* Work order:
Would you please copy every line from the records that contains the word "None"?

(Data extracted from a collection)
————

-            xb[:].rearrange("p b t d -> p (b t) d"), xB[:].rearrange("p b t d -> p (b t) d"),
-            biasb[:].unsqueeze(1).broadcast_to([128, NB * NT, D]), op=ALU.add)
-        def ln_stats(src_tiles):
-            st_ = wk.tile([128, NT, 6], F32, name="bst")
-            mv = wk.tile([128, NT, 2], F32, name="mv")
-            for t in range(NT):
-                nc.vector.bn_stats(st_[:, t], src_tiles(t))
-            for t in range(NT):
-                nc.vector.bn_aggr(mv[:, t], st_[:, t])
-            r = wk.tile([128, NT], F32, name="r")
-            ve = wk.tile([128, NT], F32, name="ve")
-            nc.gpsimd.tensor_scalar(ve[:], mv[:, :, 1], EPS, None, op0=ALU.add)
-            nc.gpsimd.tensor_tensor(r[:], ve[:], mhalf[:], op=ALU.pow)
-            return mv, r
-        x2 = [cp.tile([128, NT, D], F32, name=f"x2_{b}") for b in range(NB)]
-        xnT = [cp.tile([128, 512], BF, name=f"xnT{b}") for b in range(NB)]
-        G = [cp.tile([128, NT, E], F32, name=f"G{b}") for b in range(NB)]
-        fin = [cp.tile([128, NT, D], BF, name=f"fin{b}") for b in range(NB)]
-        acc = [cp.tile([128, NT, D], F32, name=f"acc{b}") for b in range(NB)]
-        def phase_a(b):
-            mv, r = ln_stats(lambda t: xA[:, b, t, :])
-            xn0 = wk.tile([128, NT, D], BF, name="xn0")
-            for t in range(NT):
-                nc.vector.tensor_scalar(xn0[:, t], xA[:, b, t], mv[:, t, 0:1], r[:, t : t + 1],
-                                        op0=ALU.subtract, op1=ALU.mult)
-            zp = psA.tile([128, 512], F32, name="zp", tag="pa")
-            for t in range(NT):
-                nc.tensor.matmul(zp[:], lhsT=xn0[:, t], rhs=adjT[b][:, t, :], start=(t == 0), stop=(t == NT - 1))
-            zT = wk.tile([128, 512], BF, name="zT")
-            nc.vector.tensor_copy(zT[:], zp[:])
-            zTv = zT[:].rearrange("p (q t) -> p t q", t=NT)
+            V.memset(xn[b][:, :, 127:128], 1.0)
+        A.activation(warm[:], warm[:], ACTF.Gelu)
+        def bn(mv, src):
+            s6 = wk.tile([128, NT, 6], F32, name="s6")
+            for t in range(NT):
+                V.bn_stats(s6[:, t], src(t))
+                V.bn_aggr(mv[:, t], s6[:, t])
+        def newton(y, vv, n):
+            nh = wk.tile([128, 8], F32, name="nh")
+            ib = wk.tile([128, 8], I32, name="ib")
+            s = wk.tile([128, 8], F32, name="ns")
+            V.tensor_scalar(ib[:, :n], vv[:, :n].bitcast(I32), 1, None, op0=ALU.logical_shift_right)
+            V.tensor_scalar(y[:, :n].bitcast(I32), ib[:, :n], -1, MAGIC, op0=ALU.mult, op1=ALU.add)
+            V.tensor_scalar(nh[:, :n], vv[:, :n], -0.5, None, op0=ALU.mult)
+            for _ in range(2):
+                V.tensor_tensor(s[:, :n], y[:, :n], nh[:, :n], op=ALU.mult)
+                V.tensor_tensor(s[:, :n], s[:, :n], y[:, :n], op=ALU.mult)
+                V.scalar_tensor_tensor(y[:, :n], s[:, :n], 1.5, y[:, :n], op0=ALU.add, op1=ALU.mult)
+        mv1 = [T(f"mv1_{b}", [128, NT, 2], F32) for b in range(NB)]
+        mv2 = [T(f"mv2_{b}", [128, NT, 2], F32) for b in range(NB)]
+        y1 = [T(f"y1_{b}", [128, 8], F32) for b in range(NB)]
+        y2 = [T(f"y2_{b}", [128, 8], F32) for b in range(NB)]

————

* Response to the exercise:
-            nc.gpsimd.tensor_scalar(ve[:], mv[:, :, 1], EPS, None, op0=ALU.add)
+            V.tensor_scalar(ib[:, :n], vv[:, :n].bitcast(I32), 1, None, op0=ALU.logical_shift_right)
+            V.tensor_scalar(nh[:, :n], vv[:, :n], -0.5, None, op0=ALU.mult)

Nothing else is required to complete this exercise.